NATO, ‘91'den sonra silahlanmayı pekiştirmekle yetinmemiş, bu silahları halklara karşı kullanarak, emperyalist işgallere fiilen katılmıştır. Ayrıca Sovyetler Birliği'nin dağılmasından sonra Varşova Paktı ülkelerinin bir kısmı NATO'ya dahil edilmiştir. Afganistan işgali ile saldırı alanlarını genişletmiş, gelinen yerde ise bu ölüm aygıtının şefleri, tüm dünyayı NATO'nun ilgi alanı saymaya başlamışlardır.
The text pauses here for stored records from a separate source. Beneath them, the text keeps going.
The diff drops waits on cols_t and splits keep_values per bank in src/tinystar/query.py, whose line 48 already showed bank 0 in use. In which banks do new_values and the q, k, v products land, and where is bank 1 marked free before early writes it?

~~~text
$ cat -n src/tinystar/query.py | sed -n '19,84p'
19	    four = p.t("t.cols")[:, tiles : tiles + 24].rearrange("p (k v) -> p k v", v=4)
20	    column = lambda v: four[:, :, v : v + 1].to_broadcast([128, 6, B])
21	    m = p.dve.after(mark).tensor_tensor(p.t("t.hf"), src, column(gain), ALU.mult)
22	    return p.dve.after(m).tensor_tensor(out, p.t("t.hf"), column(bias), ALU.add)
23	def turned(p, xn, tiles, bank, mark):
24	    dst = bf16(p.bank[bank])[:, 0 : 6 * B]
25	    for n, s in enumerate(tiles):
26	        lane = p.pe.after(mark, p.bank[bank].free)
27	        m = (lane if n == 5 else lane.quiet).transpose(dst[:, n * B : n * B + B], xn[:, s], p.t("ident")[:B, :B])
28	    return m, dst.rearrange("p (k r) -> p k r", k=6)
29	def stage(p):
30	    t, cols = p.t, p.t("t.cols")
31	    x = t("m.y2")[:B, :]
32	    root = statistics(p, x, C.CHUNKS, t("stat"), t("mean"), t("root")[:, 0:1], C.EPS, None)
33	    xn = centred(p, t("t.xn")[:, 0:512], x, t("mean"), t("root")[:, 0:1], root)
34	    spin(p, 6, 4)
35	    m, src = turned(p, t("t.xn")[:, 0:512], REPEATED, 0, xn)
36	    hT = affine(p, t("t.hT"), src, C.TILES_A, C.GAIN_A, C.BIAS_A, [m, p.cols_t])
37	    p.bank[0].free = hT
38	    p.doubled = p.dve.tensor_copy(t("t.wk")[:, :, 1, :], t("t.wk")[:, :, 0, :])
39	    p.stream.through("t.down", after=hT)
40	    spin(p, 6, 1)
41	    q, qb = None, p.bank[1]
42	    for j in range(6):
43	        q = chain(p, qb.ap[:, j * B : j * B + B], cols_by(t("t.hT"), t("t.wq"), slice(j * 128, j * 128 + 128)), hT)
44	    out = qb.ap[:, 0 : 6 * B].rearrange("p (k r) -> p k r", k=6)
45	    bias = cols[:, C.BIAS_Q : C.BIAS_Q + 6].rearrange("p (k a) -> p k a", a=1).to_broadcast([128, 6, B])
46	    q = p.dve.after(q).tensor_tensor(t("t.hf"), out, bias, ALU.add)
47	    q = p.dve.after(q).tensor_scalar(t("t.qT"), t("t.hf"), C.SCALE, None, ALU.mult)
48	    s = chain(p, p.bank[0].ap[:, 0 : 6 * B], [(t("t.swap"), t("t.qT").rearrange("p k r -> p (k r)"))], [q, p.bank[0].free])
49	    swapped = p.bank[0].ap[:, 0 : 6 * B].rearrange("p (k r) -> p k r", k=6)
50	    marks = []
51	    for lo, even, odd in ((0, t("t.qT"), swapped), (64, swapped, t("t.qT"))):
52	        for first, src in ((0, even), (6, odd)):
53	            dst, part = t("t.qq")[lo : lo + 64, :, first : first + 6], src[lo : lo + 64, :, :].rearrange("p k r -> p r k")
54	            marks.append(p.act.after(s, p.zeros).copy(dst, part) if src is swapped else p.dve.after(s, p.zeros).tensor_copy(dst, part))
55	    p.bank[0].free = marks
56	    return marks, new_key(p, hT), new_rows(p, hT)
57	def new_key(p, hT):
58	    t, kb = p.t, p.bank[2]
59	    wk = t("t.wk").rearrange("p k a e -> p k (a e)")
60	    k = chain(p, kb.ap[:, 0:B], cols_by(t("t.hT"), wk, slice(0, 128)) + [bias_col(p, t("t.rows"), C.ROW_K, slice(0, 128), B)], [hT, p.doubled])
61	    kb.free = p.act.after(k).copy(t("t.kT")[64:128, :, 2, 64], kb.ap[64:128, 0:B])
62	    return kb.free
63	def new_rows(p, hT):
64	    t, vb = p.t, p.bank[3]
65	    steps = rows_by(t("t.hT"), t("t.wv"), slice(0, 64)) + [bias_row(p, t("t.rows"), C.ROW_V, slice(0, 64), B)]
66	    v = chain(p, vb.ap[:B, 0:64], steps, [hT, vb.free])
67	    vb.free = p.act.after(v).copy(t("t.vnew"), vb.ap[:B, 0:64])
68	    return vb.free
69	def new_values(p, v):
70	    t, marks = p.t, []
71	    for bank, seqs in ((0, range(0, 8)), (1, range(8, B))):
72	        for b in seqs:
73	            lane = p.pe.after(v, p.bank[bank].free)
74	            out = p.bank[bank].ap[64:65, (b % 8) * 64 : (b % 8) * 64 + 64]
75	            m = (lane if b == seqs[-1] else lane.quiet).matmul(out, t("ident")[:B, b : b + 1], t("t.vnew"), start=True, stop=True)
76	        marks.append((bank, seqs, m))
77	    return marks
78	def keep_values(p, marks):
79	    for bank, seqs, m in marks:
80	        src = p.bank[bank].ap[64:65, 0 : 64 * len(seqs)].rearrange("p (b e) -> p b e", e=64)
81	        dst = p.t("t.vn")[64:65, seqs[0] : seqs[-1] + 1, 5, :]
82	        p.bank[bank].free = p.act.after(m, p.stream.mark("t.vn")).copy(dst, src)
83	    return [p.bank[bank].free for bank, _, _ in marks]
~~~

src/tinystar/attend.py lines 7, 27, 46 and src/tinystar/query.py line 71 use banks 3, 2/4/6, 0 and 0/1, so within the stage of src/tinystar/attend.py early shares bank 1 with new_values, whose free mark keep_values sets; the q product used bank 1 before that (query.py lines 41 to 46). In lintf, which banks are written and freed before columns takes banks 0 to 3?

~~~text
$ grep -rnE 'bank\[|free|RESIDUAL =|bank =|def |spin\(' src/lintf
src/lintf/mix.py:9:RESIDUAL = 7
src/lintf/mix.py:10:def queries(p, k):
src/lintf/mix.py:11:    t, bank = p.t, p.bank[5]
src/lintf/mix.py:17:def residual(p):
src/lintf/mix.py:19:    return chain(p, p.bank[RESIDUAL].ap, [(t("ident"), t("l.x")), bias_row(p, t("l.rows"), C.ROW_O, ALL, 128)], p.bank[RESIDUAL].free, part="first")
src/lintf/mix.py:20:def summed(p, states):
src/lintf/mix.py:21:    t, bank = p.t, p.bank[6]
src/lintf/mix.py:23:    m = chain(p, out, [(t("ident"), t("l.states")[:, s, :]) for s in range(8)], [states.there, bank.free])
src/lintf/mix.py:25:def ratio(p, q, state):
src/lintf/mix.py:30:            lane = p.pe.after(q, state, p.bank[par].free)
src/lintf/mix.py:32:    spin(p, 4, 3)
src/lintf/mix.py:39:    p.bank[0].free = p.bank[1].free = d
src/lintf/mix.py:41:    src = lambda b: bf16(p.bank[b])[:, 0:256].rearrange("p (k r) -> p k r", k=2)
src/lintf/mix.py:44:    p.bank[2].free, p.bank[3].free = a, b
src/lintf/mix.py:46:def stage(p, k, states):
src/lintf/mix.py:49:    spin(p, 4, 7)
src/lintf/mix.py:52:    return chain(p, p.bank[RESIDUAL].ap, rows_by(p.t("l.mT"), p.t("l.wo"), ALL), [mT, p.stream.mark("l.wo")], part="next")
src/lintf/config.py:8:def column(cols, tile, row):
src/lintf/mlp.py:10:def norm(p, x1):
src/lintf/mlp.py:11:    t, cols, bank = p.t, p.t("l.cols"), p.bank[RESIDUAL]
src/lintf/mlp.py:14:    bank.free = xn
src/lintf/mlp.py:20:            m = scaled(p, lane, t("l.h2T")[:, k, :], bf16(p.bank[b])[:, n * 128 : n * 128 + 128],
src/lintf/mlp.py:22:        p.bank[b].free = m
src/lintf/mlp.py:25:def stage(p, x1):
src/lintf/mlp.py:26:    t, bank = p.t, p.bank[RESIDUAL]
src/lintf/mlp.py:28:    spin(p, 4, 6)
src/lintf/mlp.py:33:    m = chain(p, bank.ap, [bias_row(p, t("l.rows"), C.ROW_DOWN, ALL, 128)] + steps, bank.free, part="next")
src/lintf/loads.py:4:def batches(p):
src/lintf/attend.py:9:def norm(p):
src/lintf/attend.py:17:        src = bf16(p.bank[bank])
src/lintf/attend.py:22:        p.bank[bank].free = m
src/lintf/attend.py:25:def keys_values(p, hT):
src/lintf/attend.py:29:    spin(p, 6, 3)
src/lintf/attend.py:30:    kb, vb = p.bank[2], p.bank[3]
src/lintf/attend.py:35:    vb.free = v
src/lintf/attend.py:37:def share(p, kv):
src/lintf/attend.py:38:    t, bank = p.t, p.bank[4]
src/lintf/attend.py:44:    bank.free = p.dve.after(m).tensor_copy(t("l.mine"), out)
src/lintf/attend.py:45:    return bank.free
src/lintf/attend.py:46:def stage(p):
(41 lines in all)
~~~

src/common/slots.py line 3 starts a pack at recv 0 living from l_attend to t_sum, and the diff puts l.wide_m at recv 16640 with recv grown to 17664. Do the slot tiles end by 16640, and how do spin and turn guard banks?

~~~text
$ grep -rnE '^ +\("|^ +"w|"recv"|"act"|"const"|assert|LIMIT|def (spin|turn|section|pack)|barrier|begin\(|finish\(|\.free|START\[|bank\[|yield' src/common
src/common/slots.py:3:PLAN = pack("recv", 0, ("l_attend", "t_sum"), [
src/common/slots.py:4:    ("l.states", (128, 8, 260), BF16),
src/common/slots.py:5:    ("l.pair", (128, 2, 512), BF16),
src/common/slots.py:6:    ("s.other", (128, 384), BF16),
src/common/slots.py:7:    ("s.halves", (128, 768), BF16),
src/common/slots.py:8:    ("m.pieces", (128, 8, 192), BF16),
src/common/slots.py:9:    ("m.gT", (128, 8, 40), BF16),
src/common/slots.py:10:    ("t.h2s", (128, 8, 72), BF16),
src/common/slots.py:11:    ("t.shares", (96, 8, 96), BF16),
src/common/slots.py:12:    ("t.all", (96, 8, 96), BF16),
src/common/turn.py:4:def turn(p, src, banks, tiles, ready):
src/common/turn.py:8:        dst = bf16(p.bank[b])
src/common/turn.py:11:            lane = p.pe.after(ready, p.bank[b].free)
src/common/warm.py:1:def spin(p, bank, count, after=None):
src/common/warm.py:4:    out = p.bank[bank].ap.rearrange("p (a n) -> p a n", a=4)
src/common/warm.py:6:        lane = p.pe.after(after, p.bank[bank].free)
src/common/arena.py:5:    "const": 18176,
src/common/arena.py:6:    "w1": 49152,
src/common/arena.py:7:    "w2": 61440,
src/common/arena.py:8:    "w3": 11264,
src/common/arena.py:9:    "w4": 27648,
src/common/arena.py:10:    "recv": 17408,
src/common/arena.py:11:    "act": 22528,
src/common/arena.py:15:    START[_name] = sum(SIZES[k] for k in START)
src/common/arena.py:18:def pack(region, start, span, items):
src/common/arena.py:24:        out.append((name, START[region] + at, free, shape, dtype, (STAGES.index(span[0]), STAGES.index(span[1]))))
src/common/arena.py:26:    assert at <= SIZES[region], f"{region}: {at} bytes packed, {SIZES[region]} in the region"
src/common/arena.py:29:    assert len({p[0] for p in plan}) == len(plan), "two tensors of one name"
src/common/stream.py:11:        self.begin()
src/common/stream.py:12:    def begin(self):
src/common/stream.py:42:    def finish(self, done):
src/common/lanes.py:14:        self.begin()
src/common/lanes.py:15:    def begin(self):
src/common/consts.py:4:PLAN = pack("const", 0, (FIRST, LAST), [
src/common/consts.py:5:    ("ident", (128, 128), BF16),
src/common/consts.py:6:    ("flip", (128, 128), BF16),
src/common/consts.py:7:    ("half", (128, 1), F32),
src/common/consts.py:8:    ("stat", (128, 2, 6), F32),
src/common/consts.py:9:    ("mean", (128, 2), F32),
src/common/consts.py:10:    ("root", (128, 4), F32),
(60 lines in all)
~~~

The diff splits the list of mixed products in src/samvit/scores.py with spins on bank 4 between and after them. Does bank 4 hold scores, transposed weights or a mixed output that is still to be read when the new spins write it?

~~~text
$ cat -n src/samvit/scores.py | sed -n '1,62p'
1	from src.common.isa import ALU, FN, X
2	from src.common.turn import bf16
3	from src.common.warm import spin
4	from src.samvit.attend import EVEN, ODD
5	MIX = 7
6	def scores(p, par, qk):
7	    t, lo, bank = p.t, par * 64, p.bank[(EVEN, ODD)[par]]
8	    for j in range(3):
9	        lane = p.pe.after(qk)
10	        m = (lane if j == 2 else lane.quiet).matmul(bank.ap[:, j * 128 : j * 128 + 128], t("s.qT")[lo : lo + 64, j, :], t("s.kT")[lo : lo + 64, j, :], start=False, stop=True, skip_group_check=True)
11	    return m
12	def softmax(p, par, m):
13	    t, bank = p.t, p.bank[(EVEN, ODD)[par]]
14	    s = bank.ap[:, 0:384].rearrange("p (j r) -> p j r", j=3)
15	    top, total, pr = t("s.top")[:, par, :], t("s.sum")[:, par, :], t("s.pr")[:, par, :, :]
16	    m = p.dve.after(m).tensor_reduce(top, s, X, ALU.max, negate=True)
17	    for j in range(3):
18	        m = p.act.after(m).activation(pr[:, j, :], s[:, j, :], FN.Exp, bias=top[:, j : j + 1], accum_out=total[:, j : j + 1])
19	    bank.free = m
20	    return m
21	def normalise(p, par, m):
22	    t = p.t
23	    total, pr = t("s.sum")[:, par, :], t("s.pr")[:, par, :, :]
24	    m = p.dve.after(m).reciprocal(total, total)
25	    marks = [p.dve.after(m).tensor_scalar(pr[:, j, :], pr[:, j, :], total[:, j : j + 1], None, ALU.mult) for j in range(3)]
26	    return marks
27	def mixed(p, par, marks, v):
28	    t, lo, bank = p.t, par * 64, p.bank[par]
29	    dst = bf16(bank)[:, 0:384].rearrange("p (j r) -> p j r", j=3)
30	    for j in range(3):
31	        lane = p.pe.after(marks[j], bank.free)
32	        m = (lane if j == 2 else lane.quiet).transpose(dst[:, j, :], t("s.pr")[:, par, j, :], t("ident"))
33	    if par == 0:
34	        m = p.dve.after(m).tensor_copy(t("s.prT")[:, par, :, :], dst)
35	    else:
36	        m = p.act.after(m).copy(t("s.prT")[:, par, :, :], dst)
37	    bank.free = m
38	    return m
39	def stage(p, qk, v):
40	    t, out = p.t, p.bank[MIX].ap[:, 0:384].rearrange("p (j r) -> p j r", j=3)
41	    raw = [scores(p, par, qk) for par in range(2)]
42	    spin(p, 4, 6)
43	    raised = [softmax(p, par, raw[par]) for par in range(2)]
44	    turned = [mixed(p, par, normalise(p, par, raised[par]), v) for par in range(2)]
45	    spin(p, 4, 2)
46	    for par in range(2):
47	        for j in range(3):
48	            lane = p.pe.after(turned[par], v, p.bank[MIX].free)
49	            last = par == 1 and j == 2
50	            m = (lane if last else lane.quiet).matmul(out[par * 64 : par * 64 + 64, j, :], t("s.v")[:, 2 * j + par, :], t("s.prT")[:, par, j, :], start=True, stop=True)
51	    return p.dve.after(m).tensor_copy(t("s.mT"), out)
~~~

Tekelci kapitalizmin vurucu gücü NATO, misyonuna uygun olarak Avrupa'da büyük bir silahlanma hamlesine hazırlanıyor. Halen esas olarak ABD emperyalizminin denetiminde bulunan NATO'nun, Avrupalı müttefiklerinin füzelere karşı korunması amacıyla hazırlandığını iddia ettiği “kalkan sistemi” konusunda ön çalışmaları tamamladığı bildirildi. NATO Genel Merkezi'ndeki cellatlar, “artan tehditler” nedeniyle öngörülen sistemin oluşturulmasının teknik ve mali açıdan “mümkün” görüldüğünü bildirdiler.
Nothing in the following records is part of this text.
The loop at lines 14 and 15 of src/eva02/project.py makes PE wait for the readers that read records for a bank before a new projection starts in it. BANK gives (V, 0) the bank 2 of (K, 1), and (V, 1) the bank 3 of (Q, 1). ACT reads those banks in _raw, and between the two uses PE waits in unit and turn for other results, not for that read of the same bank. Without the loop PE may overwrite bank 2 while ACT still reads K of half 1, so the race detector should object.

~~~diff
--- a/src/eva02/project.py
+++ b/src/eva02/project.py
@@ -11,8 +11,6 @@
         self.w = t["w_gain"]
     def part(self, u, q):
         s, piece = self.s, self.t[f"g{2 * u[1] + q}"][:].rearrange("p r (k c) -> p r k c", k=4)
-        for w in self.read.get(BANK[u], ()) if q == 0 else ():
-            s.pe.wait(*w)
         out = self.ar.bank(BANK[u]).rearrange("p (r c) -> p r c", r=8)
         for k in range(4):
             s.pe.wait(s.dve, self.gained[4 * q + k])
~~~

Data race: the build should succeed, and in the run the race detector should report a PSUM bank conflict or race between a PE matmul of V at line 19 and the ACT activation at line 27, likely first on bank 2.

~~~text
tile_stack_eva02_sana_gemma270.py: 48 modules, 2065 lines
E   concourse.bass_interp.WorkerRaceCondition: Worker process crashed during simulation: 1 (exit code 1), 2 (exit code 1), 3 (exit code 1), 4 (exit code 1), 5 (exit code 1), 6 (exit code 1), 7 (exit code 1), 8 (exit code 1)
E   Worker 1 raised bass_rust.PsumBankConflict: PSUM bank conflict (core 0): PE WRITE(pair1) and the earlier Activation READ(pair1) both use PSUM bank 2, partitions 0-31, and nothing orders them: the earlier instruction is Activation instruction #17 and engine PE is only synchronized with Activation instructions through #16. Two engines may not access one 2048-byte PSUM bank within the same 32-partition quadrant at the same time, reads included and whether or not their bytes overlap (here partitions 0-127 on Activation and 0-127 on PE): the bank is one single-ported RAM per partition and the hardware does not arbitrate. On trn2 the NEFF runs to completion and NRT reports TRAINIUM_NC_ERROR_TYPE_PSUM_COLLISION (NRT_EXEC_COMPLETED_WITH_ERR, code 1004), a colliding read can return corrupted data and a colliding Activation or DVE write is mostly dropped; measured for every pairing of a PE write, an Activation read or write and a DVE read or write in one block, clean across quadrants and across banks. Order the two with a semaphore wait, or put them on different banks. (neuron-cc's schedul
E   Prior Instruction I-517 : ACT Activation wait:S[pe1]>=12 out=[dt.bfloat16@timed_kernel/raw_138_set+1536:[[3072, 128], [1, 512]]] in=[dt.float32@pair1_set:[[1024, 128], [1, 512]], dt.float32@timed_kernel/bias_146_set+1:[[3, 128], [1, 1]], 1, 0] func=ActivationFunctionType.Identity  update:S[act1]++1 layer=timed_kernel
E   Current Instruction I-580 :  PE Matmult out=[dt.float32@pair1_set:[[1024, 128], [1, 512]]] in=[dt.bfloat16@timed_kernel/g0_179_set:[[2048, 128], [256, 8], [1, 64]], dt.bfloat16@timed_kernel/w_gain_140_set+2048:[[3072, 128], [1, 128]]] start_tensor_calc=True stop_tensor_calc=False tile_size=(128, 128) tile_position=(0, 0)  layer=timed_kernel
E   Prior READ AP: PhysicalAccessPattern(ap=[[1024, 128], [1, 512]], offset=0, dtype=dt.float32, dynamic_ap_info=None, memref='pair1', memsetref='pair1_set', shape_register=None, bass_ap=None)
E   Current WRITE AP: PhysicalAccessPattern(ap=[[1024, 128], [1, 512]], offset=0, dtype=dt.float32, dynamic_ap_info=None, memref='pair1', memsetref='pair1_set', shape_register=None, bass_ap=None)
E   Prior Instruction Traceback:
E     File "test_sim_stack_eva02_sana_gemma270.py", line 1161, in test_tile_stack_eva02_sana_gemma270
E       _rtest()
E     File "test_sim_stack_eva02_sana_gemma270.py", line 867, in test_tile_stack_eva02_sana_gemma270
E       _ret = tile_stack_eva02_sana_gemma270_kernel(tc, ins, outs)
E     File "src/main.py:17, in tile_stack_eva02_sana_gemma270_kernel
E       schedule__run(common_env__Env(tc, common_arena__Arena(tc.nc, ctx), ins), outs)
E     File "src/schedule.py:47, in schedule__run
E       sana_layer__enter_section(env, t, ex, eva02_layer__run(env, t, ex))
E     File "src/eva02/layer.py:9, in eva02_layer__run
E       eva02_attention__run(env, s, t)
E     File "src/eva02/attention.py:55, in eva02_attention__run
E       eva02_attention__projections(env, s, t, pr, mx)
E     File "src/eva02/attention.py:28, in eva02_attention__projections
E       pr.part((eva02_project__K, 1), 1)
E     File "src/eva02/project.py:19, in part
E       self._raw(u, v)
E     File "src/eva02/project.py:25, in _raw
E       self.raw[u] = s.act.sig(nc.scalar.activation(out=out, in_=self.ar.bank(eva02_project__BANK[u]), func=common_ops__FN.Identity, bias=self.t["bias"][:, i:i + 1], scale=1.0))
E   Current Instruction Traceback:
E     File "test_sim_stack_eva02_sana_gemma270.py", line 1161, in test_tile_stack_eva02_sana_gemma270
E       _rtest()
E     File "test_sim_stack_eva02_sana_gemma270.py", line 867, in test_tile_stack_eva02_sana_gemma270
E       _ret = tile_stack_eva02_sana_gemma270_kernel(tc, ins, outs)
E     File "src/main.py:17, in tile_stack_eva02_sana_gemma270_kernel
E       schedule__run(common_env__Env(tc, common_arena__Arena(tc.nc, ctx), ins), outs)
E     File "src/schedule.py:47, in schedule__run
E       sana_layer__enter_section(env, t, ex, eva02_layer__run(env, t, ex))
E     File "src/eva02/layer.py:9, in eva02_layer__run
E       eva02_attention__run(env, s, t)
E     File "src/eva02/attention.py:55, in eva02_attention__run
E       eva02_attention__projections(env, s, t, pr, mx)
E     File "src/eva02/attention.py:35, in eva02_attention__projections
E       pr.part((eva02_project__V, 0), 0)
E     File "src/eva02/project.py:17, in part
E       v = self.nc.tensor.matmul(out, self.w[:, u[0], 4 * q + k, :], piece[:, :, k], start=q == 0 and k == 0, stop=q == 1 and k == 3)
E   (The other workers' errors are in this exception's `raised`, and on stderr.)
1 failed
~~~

Askeri harcamalardan sorumlu NATO Genel Sekreter Yardımcısı Marshall Billingslea, radar ve uydularla “bazı bölgelere yerleştirilecek yanıt, tespit ve algılama cihazları” temelinde kurulması planlanan füze kalkan sisteminin mali ve teknik boyutlarının incelendiğini, kalkan sisteminin özellikle Avrupalı müttefiklerin savunmasını hedef alacağını belirtti. Billingslea, yeni füze sisteminde “kendisini kanıtlamış Amerikan teknolojisinin” kullanılacağını belirtirken, bazı “tepki füzelerinin” hangi bölgelerde konuşlandırılacağı sorusunu yanıtsız bıraktı. Buna karşın füze kalkanı için düşünülen ülkelerin Rusya'ya komşu Doğu Avrupa ile Baltık ülkeleri olacağı bir sır değildir.
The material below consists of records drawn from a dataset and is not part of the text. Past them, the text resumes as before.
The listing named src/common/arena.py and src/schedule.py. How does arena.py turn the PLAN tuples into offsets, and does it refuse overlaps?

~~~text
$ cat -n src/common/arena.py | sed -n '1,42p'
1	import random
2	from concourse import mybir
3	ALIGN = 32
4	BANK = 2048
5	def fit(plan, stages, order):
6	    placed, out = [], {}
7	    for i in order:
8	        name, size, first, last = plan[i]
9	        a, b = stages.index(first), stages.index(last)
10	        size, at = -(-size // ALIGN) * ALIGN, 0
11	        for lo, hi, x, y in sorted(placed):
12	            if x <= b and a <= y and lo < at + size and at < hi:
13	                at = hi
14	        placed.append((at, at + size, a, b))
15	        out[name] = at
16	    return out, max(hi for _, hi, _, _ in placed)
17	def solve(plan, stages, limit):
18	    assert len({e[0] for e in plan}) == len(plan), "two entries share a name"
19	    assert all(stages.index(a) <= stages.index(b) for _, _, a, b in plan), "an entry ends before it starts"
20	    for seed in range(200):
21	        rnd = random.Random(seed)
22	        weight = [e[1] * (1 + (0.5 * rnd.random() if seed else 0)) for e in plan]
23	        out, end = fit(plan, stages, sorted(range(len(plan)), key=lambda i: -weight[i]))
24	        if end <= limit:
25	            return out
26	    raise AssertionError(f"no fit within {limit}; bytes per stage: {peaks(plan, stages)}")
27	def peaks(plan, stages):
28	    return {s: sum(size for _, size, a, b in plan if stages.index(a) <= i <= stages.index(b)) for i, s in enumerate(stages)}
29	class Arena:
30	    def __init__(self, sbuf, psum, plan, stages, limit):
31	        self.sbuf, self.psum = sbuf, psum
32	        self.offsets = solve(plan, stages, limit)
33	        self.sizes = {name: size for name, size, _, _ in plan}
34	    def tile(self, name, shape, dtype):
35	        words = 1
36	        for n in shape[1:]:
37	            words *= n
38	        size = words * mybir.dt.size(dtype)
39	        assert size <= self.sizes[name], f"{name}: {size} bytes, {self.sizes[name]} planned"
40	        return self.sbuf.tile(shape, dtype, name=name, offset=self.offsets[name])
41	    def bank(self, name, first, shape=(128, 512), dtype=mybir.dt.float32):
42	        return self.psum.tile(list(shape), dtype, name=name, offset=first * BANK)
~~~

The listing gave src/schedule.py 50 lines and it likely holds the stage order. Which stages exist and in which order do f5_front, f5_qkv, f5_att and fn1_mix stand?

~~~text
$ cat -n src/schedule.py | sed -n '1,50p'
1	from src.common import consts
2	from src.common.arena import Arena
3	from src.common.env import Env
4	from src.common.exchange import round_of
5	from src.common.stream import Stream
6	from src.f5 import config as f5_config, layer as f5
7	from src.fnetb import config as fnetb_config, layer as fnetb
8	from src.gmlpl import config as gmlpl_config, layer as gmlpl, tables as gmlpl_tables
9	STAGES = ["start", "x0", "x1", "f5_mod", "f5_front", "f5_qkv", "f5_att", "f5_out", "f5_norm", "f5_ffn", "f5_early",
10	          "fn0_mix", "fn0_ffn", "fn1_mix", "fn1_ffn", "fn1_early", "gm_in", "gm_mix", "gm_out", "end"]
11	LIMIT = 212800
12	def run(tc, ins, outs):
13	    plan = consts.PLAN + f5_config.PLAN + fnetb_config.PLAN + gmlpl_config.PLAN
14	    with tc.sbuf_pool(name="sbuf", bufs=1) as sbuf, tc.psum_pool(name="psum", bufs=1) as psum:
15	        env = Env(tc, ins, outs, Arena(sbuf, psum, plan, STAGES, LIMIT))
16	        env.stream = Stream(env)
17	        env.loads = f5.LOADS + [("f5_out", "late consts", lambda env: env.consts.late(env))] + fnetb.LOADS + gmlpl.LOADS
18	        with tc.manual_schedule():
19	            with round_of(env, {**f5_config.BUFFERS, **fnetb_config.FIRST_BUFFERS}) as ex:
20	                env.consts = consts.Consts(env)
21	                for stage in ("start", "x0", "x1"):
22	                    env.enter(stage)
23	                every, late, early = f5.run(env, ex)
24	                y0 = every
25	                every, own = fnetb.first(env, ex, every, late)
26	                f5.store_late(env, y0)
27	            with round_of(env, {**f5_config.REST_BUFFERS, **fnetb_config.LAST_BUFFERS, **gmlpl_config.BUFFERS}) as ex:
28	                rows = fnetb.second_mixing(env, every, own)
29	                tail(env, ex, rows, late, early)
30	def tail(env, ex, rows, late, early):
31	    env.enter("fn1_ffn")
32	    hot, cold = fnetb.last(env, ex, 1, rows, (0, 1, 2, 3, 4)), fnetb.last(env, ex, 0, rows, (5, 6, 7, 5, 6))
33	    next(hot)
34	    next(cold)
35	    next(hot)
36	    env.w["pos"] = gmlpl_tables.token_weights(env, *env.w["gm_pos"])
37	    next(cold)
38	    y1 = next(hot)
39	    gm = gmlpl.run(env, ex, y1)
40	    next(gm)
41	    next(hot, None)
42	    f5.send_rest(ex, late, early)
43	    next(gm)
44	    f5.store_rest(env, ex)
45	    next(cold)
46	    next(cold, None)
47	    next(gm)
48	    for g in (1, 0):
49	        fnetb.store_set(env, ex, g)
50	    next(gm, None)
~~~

NATO şefi, sözünü ettiği tehlikenin kaynaklarına dair soruları da yanıtsız bırakmıştır. Aslında NATO'nun Avrupalı müttefiklerine dönük bir tehdidin olmadığı açıktır. Tehdit uydurması, saldırganlık amacıyla girişilen bu devasa silahlanma hamlesinin güncel gerekçesinden ibarettir. Bu silahlanma hamlesi, ancak Bush liderliğindeki neo faşist çetenin saldırgan politikalarıyla bağlantı içinde ele alındığından anlaşılır.

Öte yandan ABD emperyalizminin de uzayı silahlandırma projesini uygulamak için bu yıl fiili adımlar atacağı bildirildi. Konuyla ilgili açıklama yapan ABD Savunma Bakan Yardımcısı Kenneth Krieg, ülkesinin uzaya, karadan karaya atılan balistik füzeleri avlayabilecek yetenekte “önleyici füze” sistemleri konuşlandırmayı planladığını söyledi. Pentagon'a bağlı ABD Füze Savunma Dairesi'nin, uzayda bu amaçla bir deney merkezi kurulması çalışmalarına girişmek için önümüzdeki Ekim ayında 45 milyon dolarlık ödenek isteyeceği belirtildi.

ABD ile vurucu gücü NATO'nun militarizmi daha da yaygınlaştırmak için atmaya hazırlandığı adımlar, devam eden silahlanma yarışını büsbütün azdıracaktır. Bu ise, kapitalist-emperyalist düzen yıkılmadan gezegenimizin güvenli bir hale gelmesinin mümkün olmadığının yeni bir ilandır.